>>>

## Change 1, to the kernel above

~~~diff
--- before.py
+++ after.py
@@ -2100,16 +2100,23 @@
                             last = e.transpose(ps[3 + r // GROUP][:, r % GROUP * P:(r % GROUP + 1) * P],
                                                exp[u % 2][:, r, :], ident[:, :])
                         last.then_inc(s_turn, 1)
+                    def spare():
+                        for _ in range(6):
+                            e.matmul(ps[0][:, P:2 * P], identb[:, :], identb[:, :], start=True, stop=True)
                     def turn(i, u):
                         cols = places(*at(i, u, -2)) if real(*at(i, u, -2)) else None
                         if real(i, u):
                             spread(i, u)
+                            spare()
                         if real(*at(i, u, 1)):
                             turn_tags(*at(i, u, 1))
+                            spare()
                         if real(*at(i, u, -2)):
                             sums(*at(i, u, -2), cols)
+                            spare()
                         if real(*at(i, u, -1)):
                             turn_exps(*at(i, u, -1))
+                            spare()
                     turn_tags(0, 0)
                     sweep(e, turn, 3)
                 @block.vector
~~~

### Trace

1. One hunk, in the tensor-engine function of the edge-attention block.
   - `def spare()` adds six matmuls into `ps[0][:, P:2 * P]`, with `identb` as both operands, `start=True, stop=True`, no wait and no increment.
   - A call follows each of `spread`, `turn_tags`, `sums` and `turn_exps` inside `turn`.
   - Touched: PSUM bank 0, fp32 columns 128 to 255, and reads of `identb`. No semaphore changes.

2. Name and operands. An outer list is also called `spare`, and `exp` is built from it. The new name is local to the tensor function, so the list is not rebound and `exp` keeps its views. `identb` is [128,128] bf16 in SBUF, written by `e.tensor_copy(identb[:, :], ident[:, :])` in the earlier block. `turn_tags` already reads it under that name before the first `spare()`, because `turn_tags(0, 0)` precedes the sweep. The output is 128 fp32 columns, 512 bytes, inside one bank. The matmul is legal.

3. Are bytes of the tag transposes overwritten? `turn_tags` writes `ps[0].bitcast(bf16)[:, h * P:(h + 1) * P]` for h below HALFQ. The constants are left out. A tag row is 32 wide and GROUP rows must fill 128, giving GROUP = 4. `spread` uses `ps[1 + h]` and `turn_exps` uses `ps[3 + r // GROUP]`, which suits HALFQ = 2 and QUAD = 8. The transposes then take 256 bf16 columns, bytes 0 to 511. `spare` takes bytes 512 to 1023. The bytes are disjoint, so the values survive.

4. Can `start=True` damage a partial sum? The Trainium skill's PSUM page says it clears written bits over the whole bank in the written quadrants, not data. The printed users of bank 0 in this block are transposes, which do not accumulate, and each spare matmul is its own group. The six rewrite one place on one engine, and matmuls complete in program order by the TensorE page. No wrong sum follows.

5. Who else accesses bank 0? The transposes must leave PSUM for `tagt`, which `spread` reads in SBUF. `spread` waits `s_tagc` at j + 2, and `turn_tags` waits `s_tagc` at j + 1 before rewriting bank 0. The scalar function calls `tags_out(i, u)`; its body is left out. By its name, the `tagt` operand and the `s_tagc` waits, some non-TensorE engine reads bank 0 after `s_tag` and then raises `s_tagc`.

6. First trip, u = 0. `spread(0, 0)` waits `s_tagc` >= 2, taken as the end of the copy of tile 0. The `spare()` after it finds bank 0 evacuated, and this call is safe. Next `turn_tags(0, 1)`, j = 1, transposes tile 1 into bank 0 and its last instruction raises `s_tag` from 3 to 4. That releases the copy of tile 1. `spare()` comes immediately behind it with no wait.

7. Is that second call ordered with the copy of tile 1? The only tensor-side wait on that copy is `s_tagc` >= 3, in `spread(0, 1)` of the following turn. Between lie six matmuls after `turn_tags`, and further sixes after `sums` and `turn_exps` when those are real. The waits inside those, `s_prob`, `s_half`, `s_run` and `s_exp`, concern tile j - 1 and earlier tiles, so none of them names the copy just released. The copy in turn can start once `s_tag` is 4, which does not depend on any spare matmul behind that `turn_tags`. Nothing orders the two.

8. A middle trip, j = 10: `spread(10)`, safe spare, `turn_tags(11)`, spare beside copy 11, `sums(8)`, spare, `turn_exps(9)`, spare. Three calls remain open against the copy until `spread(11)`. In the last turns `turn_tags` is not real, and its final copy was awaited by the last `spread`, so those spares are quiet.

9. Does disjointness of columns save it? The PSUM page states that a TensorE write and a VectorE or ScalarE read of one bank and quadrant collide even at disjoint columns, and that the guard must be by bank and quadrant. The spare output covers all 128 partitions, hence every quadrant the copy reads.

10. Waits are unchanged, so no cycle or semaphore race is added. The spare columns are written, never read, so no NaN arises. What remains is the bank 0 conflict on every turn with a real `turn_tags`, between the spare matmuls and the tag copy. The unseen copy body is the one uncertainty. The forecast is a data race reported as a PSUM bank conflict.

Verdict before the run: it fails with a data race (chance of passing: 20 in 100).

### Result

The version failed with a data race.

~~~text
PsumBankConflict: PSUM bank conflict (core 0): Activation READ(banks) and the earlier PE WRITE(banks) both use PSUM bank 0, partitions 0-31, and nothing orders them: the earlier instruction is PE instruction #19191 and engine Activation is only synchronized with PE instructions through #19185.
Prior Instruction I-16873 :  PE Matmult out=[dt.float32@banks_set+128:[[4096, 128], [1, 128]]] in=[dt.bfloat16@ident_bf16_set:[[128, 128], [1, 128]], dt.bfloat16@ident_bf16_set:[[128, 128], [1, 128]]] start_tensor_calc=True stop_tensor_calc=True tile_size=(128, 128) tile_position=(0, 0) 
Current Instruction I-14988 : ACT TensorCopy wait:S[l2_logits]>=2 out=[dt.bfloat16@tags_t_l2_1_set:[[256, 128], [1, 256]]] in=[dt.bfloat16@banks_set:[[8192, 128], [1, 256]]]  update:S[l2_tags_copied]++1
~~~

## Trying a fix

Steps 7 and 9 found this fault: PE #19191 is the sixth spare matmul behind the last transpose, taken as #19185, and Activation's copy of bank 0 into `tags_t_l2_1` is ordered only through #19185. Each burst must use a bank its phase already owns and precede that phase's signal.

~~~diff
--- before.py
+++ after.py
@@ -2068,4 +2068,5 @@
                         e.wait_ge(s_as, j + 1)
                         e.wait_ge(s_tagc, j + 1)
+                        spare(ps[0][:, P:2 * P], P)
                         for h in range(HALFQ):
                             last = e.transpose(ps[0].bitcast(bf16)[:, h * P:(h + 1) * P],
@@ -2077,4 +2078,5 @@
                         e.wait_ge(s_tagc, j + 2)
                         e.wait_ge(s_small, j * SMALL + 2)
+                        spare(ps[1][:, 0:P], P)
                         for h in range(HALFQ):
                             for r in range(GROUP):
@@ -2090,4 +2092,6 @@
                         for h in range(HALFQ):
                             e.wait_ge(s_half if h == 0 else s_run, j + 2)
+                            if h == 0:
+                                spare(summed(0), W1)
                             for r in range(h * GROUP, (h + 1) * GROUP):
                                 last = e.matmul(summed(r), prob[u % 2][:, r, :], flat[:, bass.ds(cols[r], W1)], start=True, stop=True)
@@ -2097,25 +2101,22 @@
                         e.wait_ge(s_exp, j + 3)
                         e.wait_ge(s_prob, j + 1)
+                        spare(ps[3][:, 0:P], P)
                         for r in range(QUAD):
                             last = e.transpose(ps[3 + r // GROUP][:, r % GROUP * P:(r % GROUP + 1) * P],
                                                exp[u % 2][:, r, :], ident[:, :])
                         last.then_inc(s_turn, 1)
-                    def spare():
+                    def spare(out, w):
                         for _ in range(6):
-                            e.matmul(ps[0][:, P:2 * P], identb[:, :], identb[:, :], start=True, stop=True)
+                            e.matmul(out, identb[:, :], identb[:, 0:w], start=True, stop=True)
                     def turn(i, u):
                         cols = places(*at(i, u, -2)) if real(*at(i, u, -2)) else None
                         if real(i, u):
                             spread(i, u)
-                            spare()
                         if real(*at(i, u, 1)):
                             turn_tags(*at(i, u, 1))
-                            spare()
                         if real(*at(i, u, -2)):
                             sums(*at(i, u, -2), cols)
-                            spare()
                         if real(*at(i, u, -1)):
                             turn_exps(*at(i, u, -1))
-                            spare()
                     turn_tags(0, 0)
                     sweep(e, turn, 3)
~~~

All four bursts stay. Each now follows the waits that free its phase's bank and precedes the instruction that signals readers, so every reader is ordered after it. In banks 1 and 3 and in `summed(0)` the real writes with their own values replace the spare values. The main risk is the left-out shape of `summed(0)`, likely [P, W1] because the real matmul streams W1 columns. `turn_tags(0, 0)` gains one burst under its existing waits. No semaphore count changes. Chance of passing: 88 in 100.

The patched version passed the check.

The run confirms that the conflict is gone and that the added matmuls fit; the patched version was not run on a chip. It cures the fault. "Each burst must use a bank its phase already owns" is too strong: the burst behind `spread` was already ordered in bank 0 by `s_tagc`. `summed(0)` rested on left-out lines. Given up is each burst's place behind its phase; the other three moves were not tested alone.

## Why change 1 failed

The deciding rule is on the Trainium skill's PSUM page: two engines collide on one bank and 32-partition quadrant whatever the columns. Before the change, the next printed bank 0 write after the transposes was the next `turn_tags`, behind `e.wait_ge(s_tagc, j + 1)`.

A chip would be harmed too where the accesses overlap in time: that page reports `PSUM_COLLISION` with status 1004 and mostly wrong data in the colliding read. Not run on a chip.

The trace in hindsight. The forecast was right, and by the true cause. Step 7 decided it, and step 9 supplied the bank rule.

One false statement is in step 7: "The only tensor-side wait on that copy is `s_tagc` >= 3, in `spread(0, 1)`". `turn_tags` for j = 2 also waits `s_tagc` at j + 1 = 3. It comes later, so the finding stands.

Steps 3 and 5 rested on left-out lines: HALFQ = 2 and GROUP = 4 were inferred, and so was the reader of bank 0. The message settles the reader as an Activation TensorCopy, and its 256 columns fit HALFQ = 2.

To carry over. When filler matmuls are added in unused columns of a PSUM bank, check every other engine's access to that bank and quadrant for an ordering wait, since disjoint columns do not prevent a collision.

<<<

__TRY IT__
Using the entries shown above, reproduce verbatim the lines from the line bearing "The patched version passed the check." to the line bearing "The trace in", inclusive.

__SOLUTION FOR THIS PROBLEM__
The patched version passed the check.

The run confirms that the conflict is gone and that the added matmuls fit; the patched version was not run on a chip. It cures the fault. "Each burst must use a bank its phase already owns" is too strong: the burst behind `spread` was already ordered in bank 0 by `s_tagc`. `summed(0)` rested on left-out lines. Given up is each burst's place behind its phase; the other three moves were not tested alone.

## Why change 1 failed

The deciding rule is on the Trainium skill's PSUM page: two engines collide on one bank and 32-partition quadrant whatever the columns. Before the change, the next printed bank 0 write after the transposes was the next `turn_tags`, behind `e.wait_ge(s_tagc, j + 1)`.

A chip would be harmed too where the accesses overlap in time: that page reports `PSUM_COLLISION` with status 1004 and mostly wrong data in the colliding read. Not run on a chip.

The trace in hindsight. The forecast was right, and by the true cause. Step 7 decided it, and step 9 supplied the bank rule.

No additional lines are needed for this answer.